相続
相続通信 第53回 遺産分割をやり直したら
2021.02.21 (日)
Q 遺産分割のやり直しは相続税の申告の修正が必要?
遺産分割協議書を作成し、相続税の申告納税を済ませました。その後すぐ、私が相続した土地の中に相続後に価値が急騰するものがあり、兄弟から遺産分割のやり直しを求められ、それに応じました。この場合、相続税の申告書の修正を行えばよいのですか?

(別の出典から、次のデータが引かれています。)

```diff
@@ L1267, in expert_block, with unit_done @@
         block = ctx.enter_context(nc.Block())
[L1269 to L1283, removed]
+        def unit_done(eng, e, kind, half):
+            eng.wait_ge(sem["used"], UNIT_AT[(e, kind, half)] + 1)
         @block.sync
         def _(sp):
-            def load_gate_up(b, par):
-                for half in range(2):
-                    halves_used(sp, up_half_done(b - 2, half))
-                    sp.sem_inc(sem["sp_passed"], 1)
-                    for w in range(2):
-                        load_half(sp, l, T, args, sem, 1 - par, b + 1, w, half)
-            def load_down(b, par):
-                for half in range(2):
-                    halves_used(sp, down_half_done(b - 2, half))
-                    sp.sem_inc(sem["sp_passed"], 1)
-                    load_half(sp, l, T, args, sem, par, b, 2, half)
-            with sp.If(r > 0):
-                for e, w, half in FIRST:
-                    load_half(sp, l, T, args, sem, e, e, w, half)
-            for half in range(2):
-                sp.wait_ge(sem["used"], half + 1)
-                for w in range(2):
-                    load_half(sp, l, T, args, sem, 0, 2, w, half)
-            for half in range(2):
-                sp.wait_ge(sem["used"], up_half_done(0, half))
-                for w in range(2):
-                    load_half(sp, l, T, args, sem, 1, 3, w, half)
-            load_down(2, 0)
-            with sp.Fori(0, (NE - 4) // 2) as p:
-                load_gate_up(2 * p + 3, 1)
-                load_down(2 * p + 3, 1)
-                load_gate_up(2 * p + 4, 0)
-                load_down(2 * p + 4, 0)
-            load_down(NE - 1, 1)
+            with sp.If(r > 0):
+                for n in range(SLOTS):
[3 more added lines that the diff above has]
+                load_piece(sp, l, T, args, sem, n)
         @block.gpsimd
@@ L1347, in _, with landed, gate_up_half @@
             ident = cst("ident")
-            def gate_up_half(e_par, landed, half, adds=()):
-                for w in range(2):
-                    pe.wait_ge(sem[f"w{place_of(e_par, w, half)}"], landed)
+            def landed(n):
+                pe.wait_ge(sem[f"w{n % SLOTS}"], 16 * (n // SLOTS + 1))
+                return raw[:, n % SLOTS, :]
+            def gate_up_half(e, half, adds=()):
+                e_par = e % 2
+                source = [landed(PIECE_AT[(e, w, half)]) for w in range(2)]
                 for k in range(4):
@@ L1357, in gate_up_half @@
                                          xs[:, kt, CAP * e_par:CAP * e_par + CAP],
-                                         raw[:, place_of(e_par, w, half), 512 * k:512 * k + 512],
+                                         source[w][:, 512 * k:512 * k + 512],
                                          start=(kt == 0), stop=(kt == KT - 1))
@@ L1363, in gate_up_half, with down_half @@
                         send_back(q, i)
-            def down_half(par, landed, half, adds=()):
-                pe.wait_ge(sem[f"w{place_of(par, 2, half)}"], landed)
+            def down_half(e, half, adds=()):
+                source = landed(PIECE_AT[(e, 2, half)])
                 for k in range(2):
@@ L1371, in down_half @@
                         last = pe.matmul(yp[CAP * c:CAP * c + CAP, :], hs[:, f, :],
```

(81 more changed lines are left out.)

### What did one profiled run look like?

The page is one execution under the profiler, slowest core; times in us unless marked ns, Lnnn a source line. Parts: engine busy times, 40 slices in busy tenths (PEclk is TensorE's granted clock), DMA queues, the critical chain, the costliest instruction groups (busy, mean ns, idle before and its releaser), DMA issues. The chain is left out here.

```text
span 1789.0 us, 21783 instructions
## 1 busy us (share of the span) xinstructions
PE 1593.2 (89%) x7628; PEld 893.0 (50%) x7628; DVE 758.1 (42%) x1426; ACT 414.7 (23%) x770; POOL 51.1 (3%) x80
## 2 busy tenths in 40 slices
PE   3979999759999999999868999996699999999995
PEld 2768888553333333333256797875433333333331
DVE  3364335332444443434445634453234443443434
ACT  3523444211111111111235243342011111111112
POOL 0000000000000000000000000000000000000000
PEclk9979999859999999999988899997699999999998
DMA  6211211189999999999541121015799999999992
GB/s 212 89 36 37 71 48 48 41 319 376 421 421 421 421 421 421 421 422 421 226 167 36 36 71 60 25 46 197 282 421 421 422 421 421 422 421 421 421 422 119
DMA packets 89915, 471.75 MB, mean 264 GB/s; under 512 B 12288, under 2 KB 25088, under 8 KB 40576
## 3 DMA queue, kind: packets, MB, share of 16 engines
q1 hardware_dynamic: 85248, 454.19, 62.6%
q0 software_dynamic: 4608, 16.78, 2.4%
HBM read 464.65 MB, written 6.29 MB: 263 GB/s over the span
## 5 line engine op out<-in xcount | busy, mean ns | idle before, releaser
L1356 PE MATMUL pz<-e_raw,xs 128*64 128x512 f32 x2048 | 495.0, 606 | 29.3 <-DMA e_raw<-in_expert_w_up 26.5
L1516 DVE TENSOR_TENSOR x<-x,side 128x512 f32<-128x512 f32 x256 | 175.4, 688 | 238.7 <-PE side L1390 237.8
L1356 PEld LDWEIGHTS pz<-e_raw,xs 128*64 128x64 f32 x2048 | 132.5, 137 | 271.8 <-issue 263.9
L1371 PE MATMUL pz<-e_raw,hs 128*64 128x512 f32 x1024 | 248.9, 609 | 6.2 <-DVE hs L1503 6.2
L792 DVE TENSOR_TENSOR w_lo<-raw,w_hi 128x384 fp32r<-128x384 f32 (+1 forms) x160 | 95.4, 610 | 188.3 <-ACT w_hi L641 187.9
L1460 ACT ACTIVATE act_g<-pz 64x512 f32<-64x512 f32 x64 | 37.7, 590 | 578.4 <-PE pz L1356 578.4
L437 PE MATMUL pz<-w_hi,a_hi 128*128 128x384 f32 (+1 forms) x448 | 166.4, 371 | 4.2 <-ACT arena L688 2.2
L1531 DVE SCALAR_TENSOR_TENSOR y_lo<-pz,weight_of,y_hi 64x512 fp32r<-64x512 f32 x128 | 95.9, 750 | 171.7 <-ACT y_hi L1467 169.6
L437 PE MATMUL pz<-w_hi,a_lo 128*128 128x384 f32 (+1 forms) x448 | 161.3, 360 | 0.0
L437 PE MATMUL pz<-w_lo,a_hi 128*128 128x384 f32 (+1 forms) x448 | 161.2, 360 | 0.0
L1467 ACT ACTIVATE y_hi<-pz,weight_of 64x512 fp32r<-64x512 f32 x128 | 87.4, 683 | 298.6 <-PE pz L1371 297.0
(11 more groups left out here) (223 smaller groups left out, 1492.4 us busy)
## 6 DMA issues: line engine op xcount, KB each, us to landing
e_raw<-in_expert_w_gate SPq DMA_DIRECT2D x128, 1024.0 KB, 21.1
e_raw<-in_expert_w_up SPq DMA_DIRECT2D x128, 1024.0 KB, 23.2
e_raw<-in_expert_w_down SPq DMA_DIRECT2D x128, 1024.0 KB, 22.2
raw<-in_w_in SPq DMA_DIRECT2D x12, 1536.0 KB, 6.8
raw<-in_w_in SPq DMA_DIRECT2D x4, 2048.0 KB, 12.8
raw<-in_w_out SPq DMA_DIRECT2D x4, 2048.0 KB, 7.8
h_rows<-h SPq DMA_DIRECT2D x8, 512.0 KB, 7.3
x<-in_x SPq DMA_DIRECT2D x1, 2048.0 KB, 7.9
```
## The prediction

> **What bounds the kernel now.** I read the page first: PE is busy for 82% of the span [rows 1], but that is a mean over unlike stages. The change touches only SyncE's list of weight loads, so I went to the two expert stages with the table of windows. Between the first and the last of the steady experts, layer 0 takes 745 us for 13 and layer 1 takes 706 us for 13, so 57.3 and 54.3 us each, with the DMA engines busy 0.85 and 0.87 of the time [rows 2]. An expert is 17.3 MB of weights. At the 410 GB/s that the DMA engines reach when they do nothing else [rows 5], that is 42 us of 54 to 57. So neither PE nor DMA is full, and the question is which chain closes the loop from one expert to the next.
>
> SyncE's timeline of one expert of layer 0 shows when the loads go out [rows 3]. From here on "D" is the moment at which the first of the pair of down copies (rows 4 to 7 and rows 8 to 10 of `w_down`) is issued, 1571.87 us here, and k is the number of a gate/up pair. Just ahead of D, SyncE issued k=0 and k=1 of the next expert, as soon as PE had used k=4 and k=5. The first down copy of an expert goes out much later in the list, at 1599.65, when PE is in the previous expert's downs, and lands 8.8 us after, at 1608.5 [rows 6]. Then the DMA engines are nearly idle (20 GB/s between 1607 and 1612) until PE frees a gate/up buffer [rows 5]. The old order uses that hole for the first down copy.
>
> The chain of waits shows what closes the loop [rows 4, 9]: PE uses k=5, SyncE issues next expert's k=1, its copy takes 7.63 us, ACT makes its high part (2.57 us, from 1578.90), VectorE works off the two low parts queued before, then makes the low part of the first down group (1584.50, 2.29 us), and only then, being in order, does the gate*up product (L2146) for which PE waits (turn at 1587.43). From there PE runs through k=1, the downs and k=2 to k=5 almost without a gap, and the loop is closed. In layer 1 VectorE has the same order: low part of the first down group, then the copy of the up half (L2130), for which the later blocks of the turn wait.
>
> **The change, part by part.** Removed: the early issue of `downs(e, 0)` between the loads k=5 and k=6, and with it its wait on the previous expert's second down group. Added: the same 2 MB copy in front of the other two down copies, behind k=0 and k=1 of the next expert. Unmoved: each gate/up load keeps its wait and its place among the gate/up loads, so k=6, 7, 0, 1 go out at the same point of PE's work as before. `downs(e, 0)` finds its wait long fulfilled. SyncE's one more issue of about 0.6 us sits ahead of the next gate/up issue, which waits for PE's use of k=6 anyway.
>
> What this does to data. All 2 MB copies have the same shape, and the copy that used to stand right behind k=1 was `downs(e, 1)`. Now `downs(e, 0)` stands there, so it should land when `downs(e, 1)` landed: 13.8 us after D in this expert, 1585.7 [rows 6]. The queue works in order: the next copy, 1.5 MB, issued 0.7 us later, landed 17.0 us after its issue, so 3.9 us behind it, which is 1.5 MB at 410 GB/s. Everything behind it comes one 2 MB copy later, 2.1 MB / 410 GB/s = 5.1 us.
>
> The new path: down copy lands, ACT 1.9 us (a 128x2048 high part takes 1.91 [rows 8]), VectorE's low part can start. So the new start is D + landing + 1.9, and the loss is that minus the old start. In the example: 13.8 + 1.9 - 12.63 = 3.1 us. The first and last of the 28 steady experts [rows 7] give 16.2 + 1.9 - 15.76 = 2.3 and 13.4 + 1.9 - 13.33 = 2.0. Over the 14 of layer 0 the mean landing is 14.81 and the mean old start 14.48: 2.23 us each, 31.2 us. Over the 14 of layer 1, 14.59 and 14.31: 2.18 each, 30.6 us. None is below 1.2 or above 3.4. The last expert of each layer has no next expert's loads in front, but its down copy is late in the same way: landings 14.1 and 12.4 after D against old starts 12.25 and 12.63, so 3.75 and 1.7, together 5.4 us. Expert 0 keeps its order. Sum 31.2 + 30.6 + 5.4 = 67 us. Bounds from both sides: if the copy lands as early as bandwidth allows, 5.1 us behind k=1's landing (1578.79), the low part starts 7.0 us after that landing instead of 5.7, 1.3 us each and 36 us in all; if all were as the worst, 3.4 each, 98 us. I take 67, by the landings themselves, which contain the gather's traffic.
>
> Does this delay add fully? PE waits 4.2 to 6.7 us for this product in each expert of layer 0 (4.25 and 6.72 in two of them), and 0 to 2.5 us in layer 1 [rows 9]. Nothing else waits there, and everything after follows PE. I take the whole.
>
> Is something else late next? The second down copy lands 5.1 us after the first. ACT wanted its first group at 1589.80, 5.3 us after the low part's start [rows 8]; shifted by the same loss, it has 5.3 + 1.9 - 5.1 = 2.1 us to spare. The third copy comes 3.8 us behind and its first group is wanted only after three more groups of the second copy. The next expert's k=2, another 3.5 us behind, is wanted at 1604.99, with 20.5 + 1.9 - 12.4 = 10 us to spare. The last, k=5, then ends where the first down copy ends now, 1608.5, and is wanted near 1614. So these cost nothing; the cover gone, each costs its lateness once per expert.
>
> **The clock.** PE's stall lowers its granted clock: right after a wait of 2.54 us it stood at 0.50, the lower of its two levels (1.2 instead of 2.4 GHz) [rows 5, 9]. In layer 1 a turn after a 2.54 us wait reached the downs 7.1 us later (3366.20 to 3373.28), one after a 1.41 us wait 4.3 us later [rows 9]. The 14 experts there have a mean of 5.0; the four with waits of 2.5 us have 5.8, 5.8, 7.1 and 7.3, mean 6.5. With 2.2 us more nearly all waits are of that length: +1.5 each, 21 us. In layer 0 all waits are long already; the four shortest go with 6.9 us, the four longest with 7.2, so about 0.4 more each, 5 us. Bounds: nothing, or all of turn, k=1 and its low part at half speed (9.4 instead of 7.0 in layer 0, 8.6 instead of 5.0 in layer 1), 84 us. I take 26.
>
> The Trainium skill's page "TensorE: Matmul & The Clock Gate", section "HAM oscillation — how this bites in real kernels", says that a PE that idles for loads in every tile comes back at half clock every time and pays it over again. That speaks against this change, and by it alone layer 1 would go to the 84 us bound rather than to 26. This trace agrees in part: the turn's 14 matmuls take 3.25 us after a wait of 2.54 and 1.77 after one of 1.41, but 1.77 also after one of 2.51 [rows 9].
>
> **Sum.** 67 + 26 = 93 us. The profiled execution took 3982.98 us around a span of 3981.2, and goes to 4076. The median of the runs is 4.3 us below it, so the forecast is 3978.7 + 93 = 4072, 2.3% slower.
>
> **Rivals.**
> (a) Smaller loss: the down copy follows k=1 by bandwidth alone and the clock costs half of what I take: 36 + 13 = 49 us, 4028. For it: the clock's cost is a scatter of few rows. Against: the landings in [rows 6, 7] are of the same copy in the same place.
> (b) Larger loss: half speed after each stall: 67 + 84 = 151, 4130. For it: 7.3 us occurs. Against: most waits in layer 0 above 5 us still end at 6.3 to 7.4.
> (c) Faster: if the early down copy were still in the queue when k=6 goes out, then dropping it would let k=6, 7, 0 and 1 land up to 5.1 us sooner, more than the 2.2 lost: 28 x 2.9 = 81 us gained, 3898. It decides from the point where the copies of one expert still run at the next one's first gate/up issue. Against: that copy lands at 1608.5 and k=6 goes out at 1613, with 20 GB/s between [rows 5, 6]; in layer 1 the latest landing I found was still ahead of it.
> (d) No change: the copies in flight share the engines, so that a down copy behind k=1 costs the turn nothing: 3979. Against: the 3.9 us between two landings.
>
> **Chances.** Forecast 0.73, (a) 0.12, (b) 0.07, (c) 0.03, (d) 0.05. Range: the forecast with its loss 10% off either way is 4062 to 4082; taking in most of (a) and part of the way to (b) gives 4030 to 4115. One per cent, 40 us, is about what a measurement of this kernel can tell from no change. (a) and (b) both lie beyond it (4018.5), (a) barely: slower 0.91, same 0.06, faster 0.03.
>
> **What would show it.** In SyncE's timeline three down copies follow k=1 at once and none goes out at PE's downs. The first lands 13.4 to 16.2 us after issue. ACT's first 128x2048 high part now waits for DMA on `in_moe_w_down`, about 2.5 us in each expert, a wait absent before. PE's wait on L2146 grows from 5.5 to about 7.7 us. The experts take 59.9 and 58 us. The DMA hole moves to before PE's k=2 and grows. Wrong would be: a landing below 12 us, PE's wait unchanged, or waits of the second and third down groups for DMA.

A 相続税の修正は必要なく、贈与税・所得税が課税されます。
相続人全員の合意があれば遺産分割のやり直しが可能です。
ただし、相続税では最初の遺産分割の効力は失われず、相続人が一度財産を取得したものとされます。したがって、遺産分割のやり直しは、その取得した財産を贈与または譲渡したものと考えます。
解説
遺産分割のやり直しによって財産を受けることとなる相続人は、無償で受け取った場合には贈与税が、財産を交換した場合には交換した財産の価値の差額について所得税が課税されます。
なお、当初の遺産分割協議に不備があり分割自体が無効となる場合は、贈与などに該当しないケースもあります。
遺産分割のやり直しは相続税に加え、贈与税あるいは所得税が課税される可能性があります。それをふまえた上で、遺産分割のやり直しを検討する必要があります。